The Elf Queen of Shannara

Perhaps the loss of the Owl called attention to it more dramatically than would have otherwise been the case. She didn’t know. It was hard to think clearly just now, and yet she knew she must. Emotions would only distract and confuse, and in the end they might even kill. Until they were clear of Morrowindl and safely back in the Westland, there could be little time wasted on longings and needs, on what-ifs and what-might-have-beens, or on what once was and could never be again.

She felt her throat tighten and the tears spring to her eyes. Even with Faun sleeping in her lap, Garth a whisper away, her grandmother found again, and her identity known, she felt impossibly alone.

Sometime after midnight, when Triss had given over the watch to Dal, Gavilan came to sit with her. He didn’t speak, just wrapped the blanket he had carried over around her and positioned himself at her side. She felt the warmth of his body through the damp and the chill of the swamp night, and it gave her comfort. After a time, she leaned against him, needing to be touched. He took her in his arms then, cradled her to his chest, and held her until morning.



At first light, they resumed their trek through Eden’s Murk. Garth led now, the most experienced survivalist among them. It was Wren who suggested that he lead and Ellenroh who quickly approved. No one was Garth’s equal as a Tracker, and it would take a Tracker’s skill to get them free of the swamp.

But even Garth could not unravel the mystery of Eden’s Murk.
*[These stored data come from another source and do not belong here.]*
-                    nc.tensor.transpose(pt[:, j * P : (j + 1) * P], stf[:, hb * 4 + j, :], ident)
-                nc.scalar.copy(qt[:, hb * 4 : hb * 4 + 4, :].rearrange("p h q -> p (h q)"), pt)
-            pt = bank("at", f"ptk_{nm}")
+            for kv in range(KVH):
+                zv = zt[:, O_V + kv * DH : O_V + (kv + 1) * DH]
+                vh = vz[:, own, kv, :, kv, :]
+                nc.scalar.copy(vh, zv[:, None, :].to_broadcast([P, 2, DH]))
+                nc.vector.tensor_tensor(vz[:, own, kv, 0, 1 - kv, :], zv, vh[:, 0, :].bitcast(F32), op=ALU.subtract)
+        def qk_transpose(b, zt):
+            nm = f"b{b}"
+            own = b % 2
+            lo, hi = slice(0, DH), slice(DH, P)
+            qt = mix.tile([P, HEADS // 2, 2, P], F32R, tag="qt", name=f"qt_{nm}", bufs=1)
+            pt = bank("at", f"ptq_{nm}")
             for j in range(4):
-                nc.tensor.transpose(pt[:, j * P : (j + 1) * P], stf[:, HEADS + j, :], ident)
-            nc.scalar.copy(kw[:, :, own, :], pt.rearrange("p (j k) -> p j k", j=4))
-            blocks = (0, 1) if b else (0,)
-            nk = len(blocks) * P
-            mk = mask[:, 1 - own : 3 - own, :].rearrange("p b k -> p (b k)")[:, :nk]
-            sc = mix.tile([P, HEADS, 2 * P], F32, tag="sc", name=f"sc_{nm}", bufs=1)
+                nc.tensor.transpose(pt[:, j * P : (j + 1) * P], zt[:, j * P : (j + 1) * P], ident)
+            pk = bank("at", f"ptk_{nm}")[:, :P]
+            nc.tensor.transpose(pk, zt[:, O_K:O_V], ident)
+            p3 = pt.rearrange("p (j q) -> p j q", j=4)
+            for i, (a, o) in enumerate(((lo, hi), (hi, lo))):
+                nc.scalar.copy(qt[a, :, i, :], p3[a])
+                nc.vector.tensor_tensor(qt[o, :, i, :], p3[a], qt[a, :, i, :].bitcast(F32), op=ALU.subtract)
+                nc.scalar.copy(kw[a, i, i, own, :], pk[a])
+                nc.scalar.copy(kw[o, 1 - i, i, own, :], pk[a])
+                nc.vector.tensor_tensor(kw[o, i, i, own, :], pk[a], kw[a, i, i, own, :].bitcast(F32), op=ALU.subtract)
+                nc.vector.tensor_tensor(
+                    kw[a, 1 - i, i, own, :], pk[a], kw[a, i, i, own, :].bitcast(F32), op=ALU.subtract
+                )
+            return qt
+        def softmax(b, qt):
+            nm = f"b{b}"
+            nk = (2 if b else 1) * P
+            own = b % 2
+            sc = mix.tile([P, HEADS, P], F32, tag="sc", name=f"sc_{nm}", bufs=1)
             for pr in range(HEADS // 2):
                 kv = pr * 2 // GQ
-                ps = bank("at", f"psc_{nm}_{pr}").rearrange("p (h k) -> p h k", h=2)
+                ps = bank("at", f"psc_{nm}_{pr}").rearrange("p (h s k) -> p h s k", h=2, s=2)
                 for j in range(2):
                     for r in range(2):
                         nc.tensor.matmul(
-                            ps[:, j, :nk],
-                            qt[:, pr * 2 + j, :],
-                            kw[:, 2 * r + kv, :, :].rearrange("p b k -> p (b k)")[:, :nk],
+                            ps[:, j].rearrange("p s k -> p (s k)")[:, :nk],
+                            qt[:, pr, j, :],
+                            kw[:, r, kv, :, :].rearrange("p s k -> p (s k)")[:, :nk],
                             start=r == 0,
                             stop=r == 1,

Vog hung over everything, shutting out the sky, wrapping everything close about so that nothing was visible beyond a distance of fifty feet. The light was gray and weak, diffused by the mist, reflected by the dampness, and scattered so that it seemed to come from everywhere. There was nothing from which to take direction, not even the lichen and moss that grew in the swamp, which seemed clustered like fugitives against the coming of night, as confused and lost as those of the company who sought their aid. Garth set a course and stayed with it, but Wren could tell that the signs he needed were not to be found. They traveled without knowing what direction they were taking, without being able to chart their progress. Garth kept his thoughts to himself, but Wren could read the truth in his eyes.

Travel was steady, but slow, in part because the swamp was all but impassable and in part because Ellenroh Elessedil was ill. The queen had caught a fever during the night, and it had spread through her with such rapidity that she had gone from headaches and dizziness to chills and coughing in a matter of hours. By midday, when the company stopped for a quick meal, her strength was failing badly. She could still walk, but not without help. Triss and Dal shared the task of supporting her, arms wrapped securely about her waist to hold her up as they traveled. Eowen and Wren both checked her for injuries, thinking that perhaps she had been scratched by the spikes of the Darter and poisoned. But they found nothing. There was no ready explanation for the queen’s sickness, and while they administered to her as best they could, neither had a clue as to what remedy might help.

“I feel foolish,” she confided to Wren at one point, her wan features bathed in a sheen of sweat. They sat together on a log, eating a little of the cheese and bread that was their meal, wrapped in their great cloaks. “I was fine when I went to sleep, then woke sometime during the night feeling . . . odd.” She laughed dryly. “I do not know any other way to describe it. I just didn’t feel right.”

“You will be better again after another night’s sleep,” Wren assured her. “We are all worn down.”

But Ellenroh was beyond simple weariness, and her condition worsened as the day wore on. By nightfall, she had fallen so often that the Elven Hunters were simply carrying her. The company had spent the afternoon wallowing about in a chilly bottomland, a pocket of cold that had strayed somehow into the broad stretch of the swamp’s volcanic heat and become trapped there, sending down roots into the mire, turning water and air to ice. Ellenroh, already on the verge of exhaustion, was weakened further. What little strength remained to her seemed to seep quickly away. When they stopped finally for the night, she was unconscious.

Wren watched Eowen bathe her crumpled face as Gavilan and the Elven Hunters set camp. Garth was at her elbow, his dark face impassive but his eyes clouded with doubt. When she met his gaze squarely, he gave a barely perceptible shake of his head. His fingers gestured. I cannot read the signs. I cannot even find them.